The trade balance, the US dollar and the economy: not good news


The US trade deficit in September was the widest in 14 years.

Chris Rupkey, Chief Financial Economist for MUFG reacted with this comment;

“America’s trade war with the world has limited the red ink of the trade deficit for some time, but now it looks like the terms of trade are changing despite tariffs and sanctions the country will likely remain dependent on foreign products for years to come, regardless of who is president.

In other words, President Trump’s vow to sharply reduce the US trade deficit has not been fulfilled.

This now fits into the hole that the Covid-19 pandemic is digging for the world.

The value of the dollar

As I reported recently, this is not good news for the value of the US dollar.

Couple this continued decline in the US with US net savings falling into negative territory in the second quarter and you end up with the fact that growing public debt is going to have to rely increasingly on foreign lenders to support growth. nascent. Treasury deficits.

That is to say, the value of the dollar will come under strong pressure.

The dollar has lost value this year. It reached a short-term peak of strength on March 19, when the US Dollar Index (DXY) closed at 102.82.

This morning, October 7, 2020, the dollar index stood at 93.60. This is a decrease of 9.0%.

On March 19, it cost $1.0680 to buy one euro. On October 7, it took $1.1780 to buy one euro. This represents a 9.3% decline in the value of the dollar.

I expect the value of the dollar to continue to decline for some time now. One of the reasons is the weakness of the US economy and the fact that growth will remain subdued for an extended period.

A second reason for this is that the Federal Reserve is now following a policy that calls for little or no increase in US interest rates for some time, perhaps two to three years.

Stephen Roach, of Yale University and former Morgan Stanley, even predicted that the dollar could fall by up to 35%.

Mr. Rupkey’s dire picture of the trade situation, mentioned above, only reinforces the belief that the dollar’s decline will not be minimal.

Can this situation continue?

We do not see this situation changing much in the future.

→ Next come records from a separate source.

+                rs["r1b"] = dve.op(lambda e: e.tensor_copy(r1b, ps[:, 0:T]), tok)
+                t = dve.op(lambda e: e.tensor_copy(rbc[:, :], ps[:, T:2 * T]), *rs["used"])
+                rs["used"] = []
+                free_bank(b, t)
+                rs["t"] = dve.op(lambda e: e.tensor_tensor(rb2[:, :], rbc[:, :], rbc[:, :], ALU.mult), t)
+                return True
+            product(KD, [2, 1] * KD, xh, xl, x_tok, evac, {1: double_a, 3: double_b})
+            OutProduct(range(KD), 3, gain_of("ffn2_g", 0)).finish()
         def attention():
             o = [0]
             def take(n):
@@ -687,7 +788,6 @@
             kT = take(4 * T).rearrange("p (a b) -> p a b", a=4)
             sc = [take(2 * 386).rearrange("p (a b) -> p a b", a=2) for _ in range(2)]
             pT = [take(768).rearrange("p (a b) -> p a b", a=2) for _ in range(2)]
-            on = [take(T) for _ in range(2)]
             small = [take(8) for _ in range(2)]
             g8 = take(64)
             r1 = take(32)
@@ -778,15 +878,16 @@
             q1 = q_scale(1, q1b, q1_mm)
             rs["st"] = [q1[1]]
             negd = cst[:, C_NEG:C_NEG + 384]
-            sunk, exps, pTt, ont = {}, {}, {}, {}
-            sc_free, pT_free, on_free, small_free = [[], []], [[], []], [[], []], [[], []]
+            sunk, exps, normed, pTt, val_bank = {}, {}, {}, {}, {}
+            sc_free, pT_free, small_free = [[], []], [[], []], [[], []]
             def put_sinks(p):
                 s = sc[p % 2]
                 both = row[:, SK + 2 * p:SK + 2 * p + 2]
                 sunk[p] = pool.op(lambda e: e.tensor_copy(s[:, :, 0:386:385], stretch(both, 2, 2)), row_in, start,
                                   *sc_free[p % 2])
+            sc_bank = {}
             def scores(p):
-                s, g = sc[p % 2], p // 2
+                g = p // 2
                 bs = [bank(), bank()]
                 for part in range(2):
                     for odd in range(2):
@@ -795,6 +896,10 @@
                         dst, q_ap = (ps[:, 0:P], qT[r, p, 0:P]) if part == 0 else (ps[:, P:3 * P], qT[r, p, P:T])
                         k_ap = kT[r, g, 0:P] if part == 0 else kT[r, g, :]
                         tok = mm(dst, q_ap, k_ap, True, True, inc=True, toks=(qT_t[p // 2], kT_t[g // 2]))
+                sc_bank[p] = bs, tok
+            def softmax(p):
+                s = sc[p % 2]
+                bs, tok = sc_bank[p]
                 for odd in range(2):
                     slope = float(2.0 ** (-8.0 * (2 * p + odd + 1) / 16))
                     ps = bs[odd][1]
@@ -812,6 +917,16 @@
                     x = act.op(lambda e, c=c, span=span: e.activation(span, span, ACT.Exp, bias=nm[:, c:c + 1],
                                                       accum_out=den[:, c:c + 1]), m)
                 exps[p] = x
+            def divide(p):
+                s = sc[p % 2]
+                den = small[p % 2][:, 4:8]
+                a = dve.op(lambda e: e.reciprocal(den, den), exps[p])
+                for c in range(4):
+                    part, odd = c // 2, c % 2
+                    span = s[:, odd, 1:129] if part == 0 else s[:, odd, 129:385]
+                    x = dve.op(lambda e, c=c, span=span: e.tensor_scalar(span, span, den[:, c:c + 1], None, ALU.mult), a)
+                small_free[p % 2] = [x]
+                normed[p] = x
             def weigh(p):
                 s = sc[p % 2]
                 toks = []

And, this is what the president who takes office on January 20, 2021 will have to face. Whoever this president is, attention will have to be paid to the fact that the economy of the United States is going to have to be restructured.

No matter what is being promised right now in this election campaign, the future will be dominated by the fact that the world has changed and new thinking is going to have to take over.

I’ve used the term “radical uncertainty” a lot recently. I have to admit that I took this phrase from the book by former Bank of England President Mervyn King and former Financial Times columnist John Kay. The title of the book is “Radical Uncertainty: Decision-Making Beyond the Numbers”.

In a world of radical uncertainty, we not only don’t know what the probabilities of possible outcomes in the future might be, we don’t even know all of the possible outcomes that could occur. In other words, there are a lot of unknowns, unknowns.

How to invest?

How to invest in such a situation?

Well, you have to be careful. For a time, the old rules will not apply. Also, a broader separation is going to take place between “legacy” companies, organizations that still retain the “old” structure and vision, and modern “new” companies, organizations that are created to exist and thrive in the world. ‘evolution. world. And that applies to the financial world, just as it does to the manufacturing world.

But, as one can imagine, it will take a long time. After all, there are a lot of unknowns, unknowns. There is so little an investor can predict when the world will be in the state it is in now. And, in my opinion, we are only at the beginning of this period, which means that there is an awful lot to go through.